Sur le plan normatif, les participants appellent à assurer la pleine mise en œuvre de la loi-cadre relative à l’environnement et au développement durable, ainsi qu’à intégrer de manière systématique des clauses environnementales contraignantes dans les projets économiques et les chaînes de production. Le Parlement est invité à jouer pleinement son rôle de contrôle et d’évaluation des politiques publiques climatiques. Les recommandations soulignent par ailleurs l’importance d’articuler transition énergétique, justice sociale et démocratie. Toute transformation du modèle énergétique doit s’accompagner de garanties en matière d’emploi, de formation et de reconversion professionnelle. L’implication des syndicats est identifiée comme un levier central d’une transition juste et socialement soutenable.

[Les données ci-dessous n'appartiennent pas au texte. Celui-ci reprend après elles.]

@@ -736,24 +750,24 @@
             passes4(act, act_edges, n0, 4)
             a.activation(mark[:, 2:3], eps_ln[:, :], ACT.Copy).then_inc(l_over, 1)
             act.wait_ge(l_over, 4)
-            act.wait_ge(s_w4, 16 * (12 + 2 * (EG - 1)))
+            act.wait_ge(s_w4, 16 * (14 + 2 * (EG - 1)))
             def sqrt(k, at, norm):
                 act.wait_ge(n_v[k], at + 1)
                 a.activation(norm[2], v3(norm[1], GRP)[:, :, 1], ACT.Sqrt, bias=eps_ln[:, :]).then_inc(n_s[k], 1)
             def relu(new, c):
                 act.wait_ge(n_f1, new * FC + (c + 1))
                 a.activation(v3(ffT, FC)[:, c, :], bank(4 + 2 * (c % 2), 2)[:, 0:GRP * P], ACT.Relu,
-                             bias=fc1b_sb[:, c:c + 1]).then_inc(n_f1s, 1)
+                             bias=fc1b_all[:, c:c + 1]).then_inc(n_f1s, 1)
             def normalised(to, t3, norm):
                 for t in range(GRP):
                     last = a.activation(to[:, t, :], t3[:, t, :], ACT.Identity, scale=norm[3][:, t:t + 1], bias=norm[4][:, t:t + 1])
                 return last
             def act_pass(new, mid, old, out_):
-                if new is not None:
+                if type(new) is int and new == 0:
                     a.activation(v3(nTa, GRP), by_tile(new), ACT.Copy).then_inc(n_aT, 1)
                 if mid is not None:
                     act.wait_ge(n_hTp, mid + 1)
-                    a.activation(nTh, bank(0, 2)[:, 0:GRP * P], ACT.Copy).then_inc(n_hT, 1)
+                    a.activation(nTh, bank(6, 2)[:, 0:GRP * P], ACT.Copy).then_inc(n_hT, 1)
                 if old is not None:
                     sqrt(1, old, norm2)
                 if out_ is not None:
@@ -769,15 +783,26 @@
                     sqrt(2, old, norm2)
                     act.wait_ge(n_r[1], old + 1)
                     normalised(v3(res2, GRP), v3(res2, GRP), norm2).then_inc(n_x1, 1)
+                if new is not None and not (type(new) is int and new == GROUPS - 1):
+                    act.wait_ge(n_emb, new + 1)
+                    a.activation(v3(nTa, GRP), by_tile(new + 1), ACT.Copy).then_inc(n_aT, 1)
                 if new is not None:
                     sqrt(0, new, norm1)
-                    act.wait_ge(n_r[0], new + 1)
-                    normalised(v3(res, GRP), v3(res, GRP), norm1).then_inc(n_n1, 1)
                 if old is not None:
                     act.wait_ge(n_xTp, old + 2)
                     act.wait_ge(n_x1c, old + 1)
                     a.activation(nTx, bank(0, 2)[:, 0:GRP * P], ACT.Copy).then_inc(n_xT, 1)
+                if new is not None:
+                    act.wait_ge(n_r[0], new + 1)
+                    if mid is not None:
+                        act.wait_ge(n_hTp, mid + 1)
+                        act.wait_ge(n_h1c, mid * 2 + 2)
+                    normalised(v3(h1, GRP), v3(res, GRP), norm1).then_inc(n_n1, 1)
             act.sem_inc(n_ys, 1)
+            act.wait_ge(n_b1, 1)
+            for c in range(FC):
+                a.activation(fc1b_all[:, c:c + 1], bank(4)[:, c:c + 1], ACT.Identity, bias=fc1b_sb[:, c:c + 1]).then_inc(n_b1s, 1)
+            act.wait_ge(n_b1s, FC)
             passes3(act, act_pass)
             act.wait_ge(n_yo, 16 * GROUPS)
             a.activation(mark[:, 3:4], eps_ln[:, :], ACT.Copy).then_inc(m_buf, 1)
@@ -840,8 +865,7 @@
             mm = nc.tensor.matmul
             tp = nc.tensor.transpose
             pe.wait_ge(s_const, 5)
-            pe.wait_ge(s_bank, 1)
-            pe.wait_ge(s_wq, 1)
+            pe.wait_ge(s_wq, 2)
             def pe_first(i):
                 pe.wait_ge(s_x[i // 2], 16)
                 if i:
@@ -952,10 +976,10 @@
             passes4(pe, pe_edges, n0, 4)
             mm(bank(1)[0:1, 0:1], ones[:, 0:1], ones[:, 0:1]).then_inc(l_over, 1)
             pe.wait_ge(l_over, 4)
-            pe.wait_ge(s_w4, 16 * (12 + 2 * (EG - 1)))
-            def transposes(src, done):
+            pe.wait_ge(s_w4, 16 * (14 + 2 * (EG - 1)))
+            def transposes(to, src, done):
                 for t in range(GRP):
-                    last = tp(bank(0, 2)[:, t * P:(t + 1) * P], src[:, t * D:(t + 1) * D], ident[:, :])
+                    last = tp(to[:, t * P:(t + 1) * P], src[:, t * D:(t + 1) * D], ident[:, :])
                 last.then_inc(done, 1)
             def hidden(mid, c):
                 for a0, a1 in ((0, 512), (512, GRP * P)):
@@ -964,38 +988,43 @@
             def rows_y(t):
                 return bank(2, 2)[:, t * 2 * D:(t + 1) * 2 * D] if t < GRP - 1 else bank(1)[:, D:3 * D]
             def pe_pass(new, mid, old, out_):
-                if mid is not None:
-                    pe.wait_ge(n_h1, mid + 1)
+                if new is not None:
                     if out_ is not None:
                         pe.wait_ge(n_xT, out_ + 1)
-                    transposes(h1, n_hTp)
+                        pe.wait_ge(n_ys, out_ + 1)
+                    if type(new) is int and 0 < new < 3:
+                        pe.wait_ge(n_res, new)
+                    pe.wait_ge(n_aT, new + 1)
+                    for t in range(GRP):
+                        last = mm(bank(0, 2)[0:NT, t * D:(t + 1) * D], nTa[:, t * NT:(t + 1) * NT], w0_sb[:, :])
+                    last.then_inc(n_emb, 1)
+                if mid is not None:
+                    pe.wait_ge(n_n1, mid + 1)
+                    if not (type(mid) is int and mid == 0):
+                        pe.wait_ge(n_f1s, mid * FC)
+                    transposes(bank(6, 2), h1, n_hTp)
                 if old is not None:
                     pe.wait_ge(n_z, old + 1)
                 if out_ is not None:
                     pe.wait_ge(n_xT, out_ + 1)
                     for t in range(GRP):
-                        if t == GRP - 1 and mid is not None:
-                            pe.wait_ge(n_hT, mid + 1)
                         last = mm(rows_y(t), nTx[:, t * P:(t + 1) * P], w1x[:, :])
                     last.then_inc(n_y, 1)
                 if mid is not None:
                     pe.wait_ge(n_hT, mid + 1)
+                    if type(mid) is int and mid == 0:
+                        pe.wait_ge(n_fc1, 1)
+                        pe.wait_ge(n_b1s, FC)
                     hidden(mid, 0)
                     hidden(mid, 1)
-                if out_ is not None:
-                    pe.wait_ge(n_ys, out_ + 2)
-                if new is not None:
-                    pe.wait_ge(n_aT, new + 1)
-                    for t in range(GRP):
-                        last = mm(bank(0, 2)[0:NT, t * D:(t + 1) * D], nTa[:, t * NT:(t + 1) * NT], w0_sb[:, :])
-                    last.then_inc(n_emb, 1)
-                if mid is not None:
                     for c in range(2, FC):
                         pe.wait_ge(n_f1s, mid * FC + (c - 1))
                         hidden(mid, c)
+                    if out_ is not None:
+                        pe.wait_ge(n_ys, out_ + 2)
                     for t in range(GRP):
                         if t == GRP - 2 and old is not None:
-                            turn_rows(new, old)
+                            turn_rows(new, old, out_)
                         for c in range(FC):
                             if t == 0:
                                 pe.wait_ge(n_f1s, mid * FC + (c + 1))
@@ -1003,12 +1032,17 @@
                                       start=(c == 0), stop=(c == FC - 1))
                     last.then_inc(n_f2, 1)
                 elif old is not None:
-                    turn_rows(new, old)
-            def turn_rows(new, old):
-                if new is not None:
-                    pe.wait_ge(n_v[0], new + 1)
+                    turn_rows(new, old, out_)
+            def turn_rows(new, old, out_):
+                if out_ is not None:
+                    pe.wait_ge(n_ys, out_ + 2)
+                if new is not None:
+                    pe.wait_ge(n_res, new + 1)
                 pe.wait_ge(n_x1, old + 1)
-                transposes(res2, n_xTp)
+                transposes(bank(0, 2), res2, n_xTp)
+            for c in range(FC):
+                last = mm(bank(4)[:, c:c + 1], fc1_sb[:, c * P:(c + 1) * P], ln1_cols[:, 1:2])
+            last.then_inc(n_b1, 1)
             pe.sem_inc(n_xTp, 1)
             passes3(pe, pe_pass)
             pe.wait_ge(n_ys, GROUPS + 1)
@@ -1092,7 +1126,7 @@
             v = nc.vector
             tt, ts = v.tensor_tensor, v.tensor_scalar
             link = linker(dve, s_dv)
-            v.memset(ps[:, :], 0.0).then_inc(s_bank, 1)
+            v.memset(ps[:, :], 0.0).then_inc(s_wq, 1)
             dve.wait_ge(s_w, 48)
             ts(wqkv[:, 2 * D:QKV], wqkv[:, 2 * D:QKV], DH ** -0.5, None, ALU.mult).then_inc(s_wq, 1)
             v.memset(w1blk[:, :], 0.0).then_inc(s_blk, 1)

Une attention spécifique est accordée à l’approche genre. Les participants appellent à intégrer systématiquement cette dimension dans les stratégies climatiques, à produire des données ventilées par sexe et à renforcer la participation des femmes – notamment en milieu rural – aux instances de décision, aux mécanismes de financement et à l’accès aux technologies vertes. La place des jeunes dans la gouvernance environnementale est également mise en avant.
Enfin, les recommandations insistent sur le rôle structurant de l’éducation environnementale, de la sensibilisation et de la communication, afin de favoriser l’adhésion sociale et l’évolution des comportements face à la raréfaction des ressources, en particulier hydriques. Elles appellent à accélérer les projets de transfert interbassins, à développer la désalinisation à partir d’énergies propres, à assurer une redistribution équitable de l’eau et à inscrire l’action climatique du Maroc dans une lecture régionale et africaine, notamment à l’approche des prochaines échéances internationales. Dans leur ensemble, ces recommandations entendent prolonger la dynamique engagée par la conférence, en faisant de la justice climatique un cadre opératoire, inscrit dans les pratiques institutionnelles et les choix publics.